On s'accorde aujourd'hui à voir une représentation de la bataille d'Issus dans cette grande composition où figurent vingt-six guerriers et quinze chevaux. Nous savons qu'il existait sur ce sujet un tableau célèbre dû au pinceau d'Hélène, fille de l'Égyptien Timon et contemporaine d'Alexandre, tableau placé par Vespasien dans le temple de la Paix. Cette mosaïque en est-elle une copie? Il semble assez naturel de le croire, surtout si l'on considère la beauté de cette composition qui annonce un grand artiste. La scène représentée est double; d'un côté c'est le combat, et de l'autre la fuite. A la gauche du spectateur, dans la partie du tableau la plus dégradée, est le groupe des Macédoniens. Alexandre se fait reconnaître à la place qu'il occupe et à la vigueur de son action; il est à cheval, la tête nue, couvert d'une cuirasse; un manteau de pourpre flotte sur ses épaules. De sa longue pique (contus) il vient de traverser de part en part le corps d'un Perse au moment où celui-ci achevait à peine de se dégager de dessous son cheval abattu. A droite, c'est le groupe des Perses. Darius y apparaît sur son char, tel que le représente QuinteCurce, élevé comme sur un trône. Il est coiffé de la tiare et a le corps enveloppé d'un large vêtement de pourpre; il tient son arc à la main et semble vouloir aller au secours du Perse expirant 3. Mais déjà l'aurige a détourné les chevaux du quadrige royal qui fuient en passant sur le corps des blessés; la déroute des Perses a commencé.

On sait que le génie et la valeur d'Alexandre déterminèrent à Issus le

1. Cette mosaïque a été découverte le 24 octobre 1831. Voir l'ouvrage cité de MM. H. Roux et L. Barré, 6 série, pl. 20 à 27.

2. Sillig, Catalogus artificum, au mot Helena. Hélène était la sœur de Timon, suivant O. Müller (Manuel d'archéologie, § 165).

3. Ce guerrier était probablement un de ceux qu'on appelait cousins du roi, et qui marchaient devant son char. Voyez Quinte-Curce.
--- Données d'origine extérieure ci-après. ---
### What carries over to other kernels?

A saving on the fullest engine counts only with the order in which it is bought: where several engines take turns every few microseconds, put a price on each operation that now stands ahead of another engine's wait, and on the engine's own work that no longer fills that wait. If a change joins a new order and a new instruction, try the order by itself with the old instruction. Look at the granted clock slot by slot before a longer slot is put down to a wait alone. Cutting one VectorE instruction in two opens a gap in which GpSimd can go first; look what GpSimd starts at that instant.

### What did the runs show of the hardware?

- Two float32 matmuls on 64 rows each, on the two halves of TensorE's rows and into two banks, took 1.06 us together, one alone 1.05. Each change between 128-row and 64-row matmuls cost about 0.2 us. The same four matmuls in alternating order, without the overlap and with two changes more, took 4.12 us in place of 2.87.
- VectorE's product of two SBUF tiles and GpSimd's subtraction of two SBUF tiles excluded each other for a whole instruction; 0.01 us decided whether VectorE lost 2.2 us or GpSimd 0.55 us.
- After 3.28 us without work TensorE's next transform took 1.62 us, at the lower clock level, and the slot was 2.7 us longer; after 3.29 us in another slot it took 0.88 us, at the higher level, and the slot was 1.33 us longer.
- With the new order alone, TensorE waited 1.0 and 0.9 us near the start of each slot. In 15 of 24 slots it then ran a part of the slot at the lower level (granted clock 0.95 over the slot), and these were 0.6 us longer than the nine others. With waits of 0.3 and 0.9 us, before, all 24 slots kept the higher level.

gain de la bataille au moment où elle semblait perdue pour les Macédoniens. Il eût été impossible de représenter d'une manière plus frappante que ne l'a fait l'auteur de cette composition l'action personnelle du héros macédonien et ses conséquences immédiates. La figure d'Alexandre, dont il ne reste malheureusement que la partie supérieure, respire la fierté et le courage; on croit voir le Génie de la guerre fondre sur l'ennemi par une charge rapide. L'agonie du Perse blessé et celle de son cheval sont rendues avec la plus grande et la plus pathétique vérité. On trouve dans Darius l'expression du courage persistant dans la défaite, mais étonné et impuissant; ses yeux sont fixes, ses bras tombent, la fatalité s'empare de lui. La dégradation qui s'étend sur une moitié du tableau n'a laissé subsister que des parties insignifiantes des figures des guerriers macédoniens; mais celles des Perses, à ce moment où commence la défaite, offrent une variété d'attitudes, de mouvements, d'expressions qu'on ne peut trop admirer. Les chevaux sont admirables de vie généreuse; celui d'Alexandre, dont on ne voit que la tête, semble digne, par sa beauté et par son ardeur, du nom de Bucéphale. Celui qu'on voit en avant du tableau, présentant la croupe au spectateur, offre un raccourci dont la beauté égale la hardiesse. Tout, dans cette magnifique composition, est clair, et tout y est vivant; la richesse des détails y est égale à la simplicité de l'ordonnance générale: tout y respire à la fois la grandeur et la beauté antiques.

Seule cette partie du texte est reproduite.